▶ TASK PROMPT: Retype, exactly as they appear below, the lines between the line holding "The change puts" and the line holding "RaceCondition: Single-core race (core 0)", both ends included.

▶ DATA FOR REVIEW:
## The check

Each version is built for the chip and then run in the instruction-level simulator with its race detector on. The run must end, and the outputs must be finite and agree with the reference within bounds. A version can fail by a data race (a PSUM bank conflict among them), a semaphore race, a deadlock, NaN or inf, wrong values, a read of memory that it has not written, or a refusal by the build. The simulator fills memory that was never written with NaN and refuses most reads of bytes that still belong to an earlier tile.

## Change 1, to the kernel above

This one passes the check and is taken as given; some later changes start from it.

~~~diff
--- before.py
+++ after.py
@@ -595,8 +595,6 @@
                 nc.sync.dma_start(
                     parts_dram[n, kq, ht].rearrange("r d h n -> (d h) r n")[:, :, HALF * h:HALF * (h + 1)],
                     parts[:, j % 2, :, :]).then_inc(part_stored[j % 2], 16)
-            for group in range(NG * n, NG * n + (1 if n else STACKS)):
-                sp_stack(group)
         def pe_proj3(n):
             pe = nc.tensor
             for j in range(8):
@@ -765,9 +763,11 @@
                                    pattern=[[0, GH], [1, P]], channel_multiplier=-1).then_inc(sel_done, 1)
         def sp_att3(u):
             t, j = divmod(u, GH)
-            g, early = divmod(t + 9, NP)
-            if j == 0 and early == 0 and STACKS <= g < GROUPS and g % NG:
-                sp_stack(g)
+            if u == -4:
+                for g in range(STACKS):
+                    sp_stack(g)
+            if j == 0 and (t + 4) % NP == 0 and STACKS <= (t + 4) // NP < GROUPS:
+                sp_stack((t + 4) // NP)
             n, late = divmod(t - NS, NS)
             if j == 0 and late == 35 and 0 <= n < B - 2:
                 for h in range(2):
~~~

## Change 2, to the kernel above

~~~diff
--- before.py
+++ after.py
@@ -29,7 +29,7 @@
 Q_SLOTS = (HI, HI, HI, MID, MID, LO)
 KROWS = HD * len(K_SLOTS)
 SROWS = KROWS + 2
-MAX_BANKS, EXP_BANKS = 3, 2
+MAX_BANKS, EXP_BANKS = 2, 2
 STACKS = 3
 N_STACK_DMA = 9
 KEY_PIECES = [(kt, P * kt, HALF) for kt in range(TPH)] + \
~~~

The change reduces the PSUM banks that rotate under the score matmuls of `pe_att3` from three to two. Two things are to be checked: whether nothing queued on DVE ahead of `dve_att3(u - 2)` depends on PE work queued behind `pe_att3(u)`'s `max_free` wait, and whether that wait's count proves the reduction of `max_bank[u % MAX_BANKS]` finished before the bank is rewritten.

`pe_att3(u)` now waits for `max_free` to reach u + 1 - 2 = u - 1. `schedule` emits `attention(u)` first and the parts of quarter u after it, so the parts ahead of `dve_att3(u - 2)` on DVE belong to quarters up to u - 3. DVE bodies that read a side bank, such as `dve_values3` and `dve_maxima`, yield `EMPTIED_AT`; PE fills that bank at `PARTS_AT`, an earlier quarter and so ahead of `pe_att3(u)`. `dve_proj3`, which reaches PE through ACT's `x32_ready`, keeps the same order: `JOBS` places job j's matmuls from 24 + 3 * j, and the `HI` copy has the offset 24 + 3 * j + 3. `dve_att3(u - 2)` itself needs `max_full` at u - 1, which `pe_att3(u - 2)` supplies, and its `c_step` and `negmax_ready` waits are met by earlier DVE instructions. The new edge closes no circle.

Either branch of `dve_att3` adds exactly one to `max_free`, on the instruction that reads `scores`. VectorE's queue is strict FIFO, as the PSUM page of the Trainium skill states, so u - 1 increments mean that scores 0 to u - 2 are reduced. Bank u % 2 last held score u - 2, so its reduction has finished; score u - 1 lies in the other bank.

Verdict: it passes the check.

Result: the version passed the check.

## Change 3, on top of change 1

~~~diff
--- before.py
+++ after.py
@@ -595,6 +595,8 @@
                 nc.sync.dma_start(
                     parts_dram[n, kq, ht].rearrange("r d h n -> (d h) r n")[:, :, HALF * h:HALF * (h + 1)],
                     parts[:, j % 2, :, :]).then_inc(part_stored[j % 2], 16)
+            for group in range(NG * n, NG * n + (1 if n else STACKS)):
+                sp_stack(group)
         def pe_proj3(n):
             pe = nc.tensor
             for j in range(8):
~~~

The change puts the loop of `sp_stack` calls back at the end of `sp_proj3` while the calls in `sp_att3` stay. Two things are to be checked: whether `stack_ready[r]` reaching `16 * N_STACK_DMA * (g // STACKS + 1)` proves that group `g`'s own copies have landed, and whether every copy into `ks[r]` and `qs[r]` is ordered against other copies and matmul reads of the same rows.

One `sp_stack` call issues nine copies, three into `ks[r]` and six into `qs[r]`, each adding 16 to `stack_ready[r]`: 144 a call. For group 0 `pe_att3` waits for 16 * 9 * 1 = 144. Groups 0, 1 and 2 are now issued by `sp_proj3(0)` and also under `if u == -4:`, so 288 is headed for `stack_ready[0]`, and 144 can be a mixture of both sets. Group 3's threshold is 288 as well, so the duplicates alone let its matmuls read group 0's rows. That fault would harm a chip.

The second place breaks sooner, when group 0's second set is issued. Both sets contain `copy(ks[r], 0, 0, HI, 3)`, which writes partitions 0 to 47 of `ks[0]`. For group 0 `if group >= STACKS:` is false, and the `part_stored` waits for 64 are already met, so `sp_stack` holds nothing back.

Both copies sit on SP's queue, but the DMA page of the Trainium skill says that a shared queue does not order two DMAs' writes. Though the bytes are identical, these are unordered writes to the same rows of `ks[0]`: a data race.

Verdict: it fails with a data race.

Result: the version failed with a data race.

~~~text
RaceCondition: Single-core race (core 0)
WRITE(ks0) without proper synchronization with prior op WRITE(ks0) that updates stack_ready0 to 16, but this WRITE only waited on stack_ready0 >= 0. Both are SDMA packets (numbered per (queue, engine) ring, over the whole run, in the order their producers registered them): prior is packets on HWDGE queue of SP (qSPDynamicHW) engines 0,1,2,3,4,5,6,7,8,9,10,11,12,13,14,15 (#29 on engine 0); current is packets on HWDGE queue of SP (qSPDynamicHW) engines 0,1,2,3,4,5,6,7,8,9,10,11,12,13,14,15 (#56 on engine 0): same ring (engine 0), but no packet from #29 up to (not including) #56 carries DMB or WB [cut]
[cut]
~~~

▶ TASK SOLUTION:
The change puts the loop of `sp_stack` calls back at the end of `sp_proj3` while the calls in `sp_att3` stay. Two things are to be checked: whether `stack_ready[r]` reaching `16 * N_STACK_DMA * (g // STACKS + 1)` proves that group `g`'s own copies have landed, and whether every copy into `ks[r]` and `qs[r]` is ordered against other copies and matmul reads of the same rows.

One `sp_stack` call issues nine copies, three into `ks[r]` and six into `qs[r]`, each adding 16 to `stack_ready[r]`: 144 a call. For group 0 `pe_att3` waits for 16 * 9 * 1 = 144. Groups 0, 1 and 2 are now issued by `sp_proj3(0)` and also under `if u == -4:`, so 288 is headed for `stack_ready[0]`, and 144 can be a mixture of both sets. Group 3's threshold is 288 as well, so the duplicates alone let its matmuls read group 0's rows. That fault would harm a chip.

The second place breaks sooner, when group 0's second set is issued. Both sets contain `copy(ks[r], 0, 0, HI, 3)`, which writes partitions 0 to 47 of `ks[0]`. For group 0 `if group >= STACKS:` is false, and the `part_stored` waits for 64 are already met, so `sp_stack` holds nothing back.

Both copies sit on SP's queue, but the DMA page of the Trainium skill says that a shared queue does not order two DMAs' writes. Though the bytes are identical, these are unordered writes to the same rows of `ks[0]`: a data race.

Verdict: it fails with a data race.

Result: the version failed with a data race.

~~~text
RaceCondition: Single-core race (core 0)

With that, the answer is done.